━━━━━ Information shown ━━━━━

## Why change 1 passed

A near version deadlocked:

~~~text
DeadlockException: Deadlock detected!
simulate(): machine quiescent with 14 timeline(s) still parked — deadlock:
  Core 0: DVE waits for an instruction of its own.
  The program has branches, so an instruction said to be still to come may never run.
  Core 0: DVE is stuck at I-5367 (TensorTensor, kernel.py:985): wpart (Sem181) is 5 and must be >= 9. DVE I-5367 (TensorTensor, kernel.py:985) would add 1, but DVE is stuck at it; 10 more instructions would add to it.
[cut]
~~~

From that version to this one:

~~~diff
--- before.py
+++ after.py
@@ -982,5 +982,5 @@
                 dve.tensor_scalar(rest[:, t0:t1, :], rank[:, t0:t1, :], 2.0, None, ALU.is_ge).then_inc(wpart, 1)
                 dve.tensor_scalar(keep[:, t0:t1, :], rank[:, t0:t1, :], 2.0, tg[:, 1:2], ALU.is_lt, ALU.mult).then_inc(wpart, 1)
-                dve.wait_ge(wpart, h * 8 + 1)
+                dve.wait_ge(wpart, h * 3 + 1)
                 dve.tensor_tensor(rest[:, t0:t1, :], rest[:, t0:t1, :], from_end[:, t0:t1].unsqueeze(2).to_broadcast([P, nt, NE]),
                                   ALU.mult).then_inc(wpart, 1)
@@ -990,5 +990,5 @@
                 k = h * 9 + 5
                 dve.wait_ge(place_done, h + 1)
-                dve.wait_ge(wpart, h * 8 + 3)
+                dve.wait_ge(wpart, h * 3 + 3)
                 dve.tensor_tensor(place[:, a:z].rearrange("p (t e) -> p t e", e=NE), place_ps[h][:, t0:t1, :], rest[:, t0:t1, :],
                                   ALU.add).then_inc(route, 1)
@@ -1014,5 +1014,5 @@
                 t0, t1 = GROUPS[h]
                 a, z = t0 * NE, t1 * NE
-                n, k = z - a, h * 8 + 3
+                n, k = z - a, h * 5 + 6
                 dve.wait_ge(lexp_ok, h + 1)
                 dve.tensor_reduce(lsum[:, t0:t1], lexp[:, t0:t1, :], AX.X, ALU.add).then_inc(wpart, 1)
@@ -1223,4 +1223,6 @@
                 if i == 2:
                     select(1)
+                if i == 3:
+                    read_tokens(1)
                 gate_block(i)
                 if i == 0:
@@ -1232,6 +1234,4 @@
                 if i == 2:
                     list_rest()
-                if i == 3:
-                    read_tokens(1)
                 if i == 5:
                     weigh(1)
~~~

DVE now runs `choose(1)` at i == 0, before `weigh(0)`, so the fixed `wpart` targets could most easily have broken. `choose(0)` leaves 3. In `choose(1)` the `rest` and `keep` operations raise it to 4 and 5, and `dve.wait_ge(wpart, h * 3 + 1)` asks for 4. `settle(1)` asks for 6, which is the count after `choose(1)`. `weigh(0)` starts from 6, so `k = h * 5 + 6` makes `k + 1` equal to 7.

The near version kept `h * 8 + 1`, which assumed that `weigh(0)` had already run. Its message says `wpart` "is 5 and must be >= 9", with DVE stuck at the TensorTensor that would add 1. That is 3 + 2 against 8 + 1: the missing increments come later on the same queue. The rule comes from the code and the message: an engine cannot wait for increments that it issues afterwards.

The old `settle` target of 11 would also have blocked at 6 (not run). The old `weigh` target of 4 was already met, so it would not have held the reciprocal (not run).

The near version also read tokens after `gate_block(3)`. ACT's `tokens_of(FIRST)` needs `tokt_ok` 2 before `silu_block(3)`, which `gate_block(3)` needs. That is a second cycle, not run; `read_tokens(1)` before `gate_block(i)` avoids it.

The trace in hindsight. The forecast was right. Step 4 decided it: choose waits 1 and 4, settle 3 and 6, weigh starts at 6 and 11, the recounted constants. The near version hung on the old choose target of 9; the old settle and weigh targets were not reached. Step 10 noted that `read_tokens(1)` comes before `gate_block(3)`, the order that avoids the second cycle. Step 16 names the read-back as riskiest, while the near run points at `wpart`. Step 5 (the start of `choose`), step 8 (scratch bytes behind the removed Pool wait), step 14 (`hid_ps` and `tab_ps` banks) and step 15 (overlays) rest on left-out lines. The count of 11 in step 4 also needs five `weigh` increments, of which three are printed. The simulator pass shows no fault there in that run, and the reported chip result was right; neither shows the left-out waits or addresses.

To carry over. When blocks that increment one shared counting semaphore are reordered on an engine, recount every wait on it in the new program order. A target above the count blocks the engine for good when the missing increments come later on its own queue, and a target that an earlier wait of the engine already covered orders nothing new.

━━━━━

Aim of the task:
Look over the entries above and say how many lines contain "queue"; give only the number.

Written solution:
2